Spring cleaning can be daunting – where to start, what to tackle? What you need is a game plan (and in my world, a good spring cleaning list). Start with these tasks and these low-impact tips and your place will be looking – and smelling – fresh in no time.
Ready to start? Here's the list:
1. Dust it all: Dusting is often ignored, but is some of the most noticeable work you can do to freshen up your spaces. Since dust is made up of pollen, random particulates and human and animal dandruff, dusting gets rid of the past and makes way for the new season.
I like to use old socks for dusting, since you can put your hand inside and then easily get into nooks and crannies with your fingers. Paired with a spray cleaner for most surfaces (and olive oil or natural wood cleaners for wood), it makes the task of dusting faster and easier. And you can reuse the socks by just tossing them in the wash.
2. Clean your cleaners: Spring cleaning is a good time to rip up old fabric to make new rags, fill your spray bottles to the top, and make sure all your cleaning supplies are in usable order. And that includes your hardware.
Lisa Nelson Woods, who runs the blog Condo Blues says, “I gave my vacuum a good spring cleaning because it wasn't picking up dirt like it did when it was new. I washed the filters, removed string and dog fur from the roller brush, and discovered a clog in the hose. Now it works like new!”
3. Clean your walls: Wiping down your walls with a damp cloth will get most of the dust and cobwebs off. Brenna Berk, editor of the blog Almost All the Truth, adds, “I have young ones, so my favorite spring cleaning task is to get rid of all the crayon marks that have developed. Yes, that means I am lazy and don't get to them the rest of the year. Use toothpaste and a damp cloth.”
4. De-clutter: Besides dusting, a good de-cluttering will make you feel accomplished because it will make such a visual difference. Anna Hackman, editor of Green Talk advises, “I start to get rid of my clutter by freecyling, giving it away, etc. Also, I clean up my pantry. You can't imagine how many duplicates and empty boxes that I find. Every year it’s the same!”
5. Clean those screens: Putting your screens up is a sure sign of spring, and one of my favorite tasks since it’s both easy and brings fresh air into the house. But take a close look at them first – they might need a wipedown.
Blogger Lisa Borden has figured out the best technique: “I love a good window and screen cleaning with microfiber cloths.
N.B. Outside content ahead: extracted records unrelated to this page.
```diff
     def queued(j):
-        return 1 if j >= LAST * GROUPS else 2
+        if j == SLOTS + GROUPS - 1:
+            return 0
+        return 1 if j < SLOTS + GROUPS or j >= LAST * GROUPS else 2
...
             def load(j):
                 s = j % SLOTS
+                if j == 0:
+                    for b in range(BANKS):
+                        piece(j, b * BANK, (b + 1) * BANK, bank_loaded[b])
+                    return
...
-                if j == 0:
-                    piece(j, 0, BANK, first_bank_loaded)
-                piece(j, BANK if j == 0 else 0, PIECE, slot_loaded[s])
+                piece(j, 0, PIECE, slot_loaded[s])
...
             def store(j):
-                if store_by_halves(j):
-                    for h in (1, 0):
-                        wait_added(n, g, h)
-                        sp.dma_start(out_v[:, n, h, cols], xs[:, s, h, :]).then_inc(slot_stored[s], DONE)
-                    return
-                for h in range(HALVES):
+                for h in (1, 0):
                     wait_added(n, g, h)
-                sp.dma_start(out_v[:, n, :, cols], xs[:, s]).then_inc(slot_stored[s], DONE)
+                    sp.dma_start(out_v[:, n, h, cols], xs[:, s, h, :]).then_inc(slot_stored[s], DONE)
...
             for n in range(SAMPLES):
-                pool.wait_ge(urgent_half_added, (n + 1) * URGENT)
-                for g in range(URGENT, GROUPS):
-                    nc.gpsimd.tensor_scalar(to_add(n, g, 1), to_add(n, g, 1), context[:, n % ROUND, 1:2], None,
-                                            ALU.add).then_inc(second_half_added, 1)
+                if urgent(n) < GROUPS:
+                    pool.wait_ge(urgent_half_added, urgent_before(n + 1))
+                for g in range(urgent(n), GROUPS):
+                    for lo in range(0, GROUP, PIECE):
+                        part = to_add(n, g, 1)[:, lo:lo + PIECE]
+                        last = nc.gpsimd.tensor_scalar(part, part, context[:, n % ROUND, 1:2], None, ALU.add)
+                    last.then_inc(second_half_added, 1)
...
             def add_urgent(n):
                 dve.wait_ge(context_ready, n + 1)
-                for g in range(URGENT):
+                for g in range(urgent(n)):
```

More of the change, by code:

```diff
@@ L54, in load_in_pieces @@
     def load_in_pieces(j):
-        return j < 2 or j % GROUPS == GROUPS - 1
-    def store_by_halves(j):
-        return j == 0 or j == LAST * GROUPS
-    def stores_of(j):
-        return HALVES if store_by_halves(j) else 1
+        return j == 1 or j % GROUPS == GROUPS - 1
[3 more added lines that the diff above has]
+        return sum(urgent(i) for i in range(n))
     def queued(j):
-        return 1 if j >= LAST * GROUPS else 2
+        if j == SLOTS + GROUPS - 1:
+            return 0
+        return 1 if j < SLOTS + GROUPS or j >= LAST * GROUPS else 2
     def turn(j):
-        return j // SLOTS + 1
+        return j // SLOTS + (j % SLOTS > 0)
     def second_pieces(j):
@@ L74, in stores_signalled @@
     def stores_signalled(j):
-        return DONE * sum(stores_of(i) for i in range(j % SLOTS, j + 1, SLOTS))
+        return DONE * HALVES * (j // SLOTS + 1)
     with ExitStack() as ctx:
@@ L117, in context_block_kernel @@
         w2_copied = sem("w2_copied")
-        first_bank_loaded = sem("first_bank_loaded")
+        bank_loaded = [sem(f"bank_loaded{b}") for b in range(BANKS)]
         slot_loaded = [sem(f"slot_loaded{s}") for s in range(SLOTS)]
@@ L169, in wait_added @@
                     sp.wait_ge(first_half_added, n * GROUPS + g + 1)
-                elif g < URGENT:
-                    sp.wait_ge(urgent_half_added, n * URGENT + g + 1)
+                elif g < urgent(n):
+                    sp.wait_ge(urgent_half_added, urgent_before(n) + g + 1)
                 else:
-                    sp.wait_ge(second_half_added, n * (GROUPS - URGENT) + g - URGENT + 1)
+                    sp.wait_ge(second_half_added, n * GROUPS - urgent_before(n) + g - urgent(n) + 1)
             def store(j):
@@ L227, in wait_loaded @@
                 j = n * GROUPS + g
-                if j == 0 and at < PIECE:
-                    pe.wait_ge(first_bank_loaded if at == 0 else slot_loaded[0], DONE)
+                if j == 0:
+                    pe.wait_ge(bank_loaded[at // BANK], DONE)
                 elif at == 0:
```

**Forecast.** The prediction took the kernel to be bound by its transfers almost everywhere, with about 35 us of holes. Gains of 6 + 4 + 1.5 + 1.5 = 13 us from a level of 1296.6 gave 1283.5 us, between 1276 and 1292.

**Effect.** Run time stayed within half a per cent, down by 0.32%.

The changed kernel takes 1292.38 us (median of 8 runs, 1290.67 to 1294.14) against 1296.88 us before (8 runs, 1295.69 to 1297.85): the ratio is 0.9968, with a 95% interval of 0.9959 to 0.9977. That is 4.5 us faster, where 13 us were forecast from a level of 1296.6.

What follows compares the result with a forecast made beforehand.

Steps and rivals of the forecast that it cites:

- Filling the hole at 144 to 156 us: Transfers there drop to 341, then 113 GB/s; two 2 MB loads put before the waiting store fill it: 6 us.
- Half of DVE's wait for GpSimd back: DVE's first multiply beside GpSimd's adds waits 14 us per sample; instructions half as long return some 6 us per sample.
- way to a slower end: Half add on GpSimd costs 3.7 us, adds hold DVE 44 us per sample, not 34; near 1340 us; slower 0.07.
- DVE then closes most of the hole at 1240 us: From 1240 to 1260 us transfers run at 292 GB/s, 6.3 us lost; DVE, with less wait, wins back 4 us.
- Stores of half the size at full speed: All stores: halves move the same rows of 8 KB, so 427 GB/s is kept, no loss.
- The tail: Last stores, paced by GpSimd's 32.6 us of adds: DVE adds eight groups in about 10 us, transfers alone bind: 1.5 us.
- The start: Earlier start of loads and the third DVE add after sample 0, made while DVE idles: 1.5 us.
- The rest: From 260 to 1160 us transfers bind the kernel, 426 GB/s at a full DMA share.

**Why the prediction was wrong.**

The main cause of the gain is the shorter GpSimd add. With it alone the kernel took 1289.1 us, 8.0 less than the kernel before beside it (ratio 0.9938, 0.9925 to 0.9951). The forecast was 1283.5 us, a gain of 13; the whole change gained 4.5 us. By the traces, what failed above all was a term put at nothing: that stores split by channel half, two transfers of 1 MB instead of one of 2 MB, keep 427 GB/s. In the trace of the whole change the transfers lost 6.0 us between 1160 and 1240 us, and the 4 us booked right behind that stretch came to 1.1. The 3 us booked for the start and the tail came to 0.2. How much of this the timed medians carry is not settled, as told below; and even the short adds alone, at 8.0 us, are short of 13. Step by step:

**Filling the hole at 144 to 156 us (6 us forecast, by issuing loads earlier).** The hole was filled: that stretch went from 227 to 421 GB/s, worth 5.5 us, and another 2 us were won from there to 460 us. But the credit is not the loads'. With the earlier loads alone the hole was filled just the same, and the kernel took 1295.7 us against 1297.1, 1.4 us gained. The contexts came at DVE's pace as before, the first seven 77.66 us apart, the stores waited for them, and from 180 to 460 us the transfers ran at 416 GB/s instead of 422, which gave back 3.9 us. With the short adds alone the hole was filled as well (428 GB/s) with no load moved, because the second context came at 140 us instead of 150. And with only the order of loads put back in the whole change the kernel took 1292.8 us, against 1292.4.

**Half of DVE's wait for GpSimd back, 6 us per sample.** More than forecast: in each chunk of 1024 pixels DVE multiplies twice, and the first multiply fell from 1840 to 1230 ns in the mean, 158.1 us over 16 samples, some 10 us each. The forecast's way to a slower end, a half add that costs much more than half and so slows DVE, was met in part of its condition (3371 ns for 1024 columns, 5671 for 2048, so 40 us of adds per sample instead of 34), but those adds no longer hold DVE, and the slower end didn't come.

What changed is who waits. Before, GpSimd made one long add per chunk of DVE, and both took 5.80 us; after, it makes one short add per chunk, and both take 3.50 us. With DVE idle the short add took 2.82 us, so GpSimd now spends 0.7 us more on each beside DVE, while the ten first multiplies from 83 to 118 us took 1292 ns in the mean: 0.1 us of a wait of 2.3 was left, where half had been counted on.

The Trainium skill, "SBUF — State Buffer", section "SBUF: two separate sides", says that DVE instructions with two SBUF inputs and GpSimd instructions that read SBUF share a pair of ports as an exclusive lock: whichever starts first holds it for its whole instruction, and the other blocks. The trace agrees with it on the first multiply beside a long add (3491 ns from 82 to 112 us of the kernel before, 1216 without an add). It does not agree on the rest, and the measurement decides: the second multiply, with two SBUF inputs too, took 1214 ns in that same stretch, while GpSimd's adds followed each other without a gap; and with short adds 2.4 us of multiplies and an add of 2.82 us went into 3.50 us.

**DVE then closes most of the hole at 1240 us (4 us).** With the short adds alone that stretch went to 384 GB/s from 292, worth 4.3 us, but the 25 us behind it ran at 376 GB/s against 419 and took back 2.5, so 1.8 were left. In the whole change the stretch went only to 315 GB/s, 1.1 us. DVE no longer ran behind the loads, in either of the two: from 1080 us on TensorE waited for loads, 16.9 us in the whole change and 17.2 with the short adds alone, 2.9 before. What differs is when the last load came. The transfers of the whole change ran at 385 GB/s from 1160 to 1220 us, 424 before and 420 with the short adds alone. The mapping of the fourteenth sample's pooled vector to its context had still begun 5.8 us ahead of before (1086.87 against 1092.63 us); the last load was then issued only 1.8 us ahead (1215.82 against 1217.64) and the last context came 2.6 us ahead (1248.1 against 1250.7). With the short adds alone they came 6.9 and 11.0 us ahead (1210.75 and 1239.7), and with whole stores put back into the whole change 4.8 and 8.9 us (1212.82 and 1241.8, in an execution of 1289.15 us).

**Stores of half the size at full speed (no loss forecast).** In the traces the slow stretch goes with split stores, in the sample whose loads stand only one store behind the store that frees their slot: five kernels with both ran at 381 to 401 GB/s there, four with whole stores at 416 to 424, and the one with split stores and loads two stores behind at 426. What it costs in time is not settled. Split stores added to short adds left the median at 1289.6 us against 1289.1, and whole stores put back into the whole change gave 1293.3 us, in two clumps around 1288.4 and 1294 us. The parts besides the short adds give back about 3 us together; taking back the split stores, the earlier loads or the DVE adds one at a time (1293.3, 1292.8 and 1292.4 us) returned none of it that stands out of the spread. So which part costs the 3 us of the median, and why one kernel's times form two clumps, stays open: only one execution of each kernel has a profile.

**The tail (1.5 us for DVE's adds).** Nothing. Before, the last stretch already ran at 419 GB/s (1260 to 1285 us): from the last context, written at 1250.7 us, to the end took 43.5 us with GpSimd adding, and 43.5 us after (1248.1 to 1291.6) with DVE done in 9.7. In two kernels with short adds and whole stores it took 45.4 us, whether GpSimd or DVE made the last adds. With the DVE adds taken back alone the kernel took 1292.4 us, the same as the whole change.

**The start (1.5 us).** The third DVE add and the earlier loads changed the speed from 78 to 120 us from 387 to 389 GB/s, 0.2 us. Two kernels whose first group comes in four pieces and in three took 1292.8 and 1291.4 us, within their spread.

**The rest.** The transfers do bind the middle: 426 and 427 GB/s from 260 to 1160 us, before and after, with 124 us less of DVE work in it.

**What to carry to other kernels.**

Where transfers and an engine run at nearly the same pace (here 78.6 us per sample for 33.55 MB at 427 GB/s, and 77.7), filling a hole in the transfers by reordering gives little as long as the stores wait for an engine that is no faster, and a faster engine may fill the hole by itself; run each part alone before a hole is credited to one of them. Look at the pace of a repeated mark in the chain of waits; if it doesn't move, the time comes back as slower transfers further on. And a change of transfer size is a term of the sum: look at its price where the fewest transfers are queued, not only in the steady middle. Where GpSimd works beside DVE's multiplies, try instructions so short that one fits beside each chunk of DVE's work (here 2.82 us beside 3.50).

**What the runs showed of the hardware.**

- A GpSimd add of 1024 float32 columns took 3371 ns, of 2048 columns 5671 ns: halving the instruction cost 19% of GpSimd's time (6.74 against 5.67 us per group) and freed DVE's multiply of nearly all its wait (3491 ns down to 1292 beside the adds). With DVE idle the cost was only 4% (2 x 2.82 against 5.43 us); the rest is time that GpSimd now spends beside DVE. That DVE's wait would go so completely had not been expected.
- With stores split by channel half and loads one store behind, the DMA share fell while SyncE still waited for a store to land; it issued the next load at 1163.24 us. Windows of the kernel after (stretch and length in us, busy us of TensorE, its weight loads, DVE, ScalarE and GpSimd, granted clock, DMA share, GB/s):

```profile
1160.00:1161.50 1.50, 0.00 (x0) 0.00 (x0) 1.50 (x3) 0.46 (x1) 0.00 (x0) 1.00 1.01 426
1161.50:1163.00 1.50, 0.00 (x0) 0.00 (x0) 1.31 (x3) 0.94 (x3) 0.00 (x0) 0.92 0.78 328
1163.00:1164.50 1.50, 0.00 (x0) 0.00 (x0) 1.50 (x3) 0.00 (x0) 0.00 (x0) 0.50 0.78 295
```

I use one wet cloth to wipe and a dry cloth to ensure no moisture is left which looks cleaner and stays cleaner. When you open your windows after winter, you want fresh air to come into your home without all of the polluted stuff stuck in those screens!”
6. De-ick the refrigerator: Start by removing everything from your fridge, and washing out drawers in the kitchen sink using warm water and a bit of soap. Be sure not to put them in the dishwasher as most interior fridge parts are not dishwasher-friendly.
Beth Terry, editor at My Plastic Free Life, recommends: “Clean out your refrigerator with baking soda, water, and a Skoy cloth. The baking soda is a good abrasive for stuck-on food. You could use a vinegar/water solution for shelves if they are made of glass, but I just use baking soda and cleaned out the whole thing.”
Before you put items back in, wipe with a sponge or damp cloth and group things together based on use (salad dressings in one part of the door, antipasti like artichokes and olives if you usually eat them at the same time, and beer and drinks in bottles and cans on the bottom shelf, for example). Be sure to rinse out and recycle never-used or expired containers.
7. Get rid of the gunky grease and creepy mold: Cooking grease is a tough one, and tends to migrate around the kitchen. Blogger Leona McEachern of My Healthy Green Family says, “A great cleaner for grease like that on the tops of fans, and the walls around stove is the citrus/vinegar solution. Fill a tall container with lemon/lime/grapefruit/orange peels and cover with white vinegar. Sit for two weeks. Makes a fabulous cleaning solution. Strain and dilute 2:1 Water to citrus/vinegar. It smells awesome too. “
And what about that seemingly ever-present mold in the bathroom? You have to kill the stuff, not just clean it off. But how? McEachern says, “Mix a few teaspoons of tea tree essential oil with two cups of water. Pour into a clean spray bottle, and shake well before use. Spray on mold and let sit for two hours, then wipe off.” This will kill the mold – but if you still have mold stains, just use some hydrogen peroxide, which acts as a natural bleach and can be wiped away easily.